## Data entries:
- Opening Delimiter -
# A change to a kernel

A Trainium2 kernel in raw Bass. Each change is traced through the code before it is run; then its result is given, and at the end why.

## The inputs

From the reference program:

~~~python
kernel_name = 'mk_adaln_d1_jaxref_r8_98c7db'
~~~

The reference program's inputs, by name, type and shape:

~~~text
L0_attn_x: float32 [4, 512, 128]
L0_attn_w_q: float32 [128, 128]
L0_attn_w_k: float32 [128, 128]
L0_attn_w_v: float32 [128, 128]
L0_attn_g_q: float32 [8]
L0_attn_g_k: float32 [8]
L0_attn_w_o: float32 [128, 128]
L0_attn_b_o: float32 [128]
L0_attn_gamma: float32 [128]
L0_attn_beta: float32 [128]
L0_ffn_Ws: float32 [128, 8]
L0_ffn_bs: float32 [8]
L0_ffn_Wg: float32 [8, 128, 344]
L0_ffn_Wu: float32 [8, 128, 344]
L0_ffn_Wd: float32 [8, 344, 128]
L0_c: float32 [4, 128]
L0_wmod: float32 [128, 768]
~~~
- Closing Delimiter -
## What you will do:
Full transcription, please: every entry, exactly as written.

## Answer space:
# A change to a kernel

A Trainium2 kernel in raw Bass. Each change is traced through the code before it is run; then its result is given, and at the end why.

## The inputs

From the reference program:

~~~python
kernel_name = 'mk_adaln_d1_jaxref_r8_98c7db'
~~~

The reference program's inputs, by name, type and shape:

~~~text
L0_attn_x: float32 [4, 512, 128]
L0_attn_w_q: float32 [128, 128]
L0_attn_w_k: float32 [128, 128]
L0_attn_w_v: float32 [128, 128]
L0_attn_g_q: float32 [8]
L0_attn_g_k: float32 [8]
L0_attn_w_o: float32 [128, 128]
L0_attn_b_o: float32 [128]
L0_attn_gamma: float32 [128]
L0_attn_beta: float32 [128]
L0_ffn_Ws: float32 [128, 8]
L0_ffn_bs: float32 [8]
L0_ffn_Wg: float32 [8, 128, 344]
L0_ffn_Wu: float32 [8, 128, 344]
L0_ffn_Wd: float32 [8, 344, 128]
L0_c: float32 [4, 128]
L0_wmod: float32 [128, 768]
~~~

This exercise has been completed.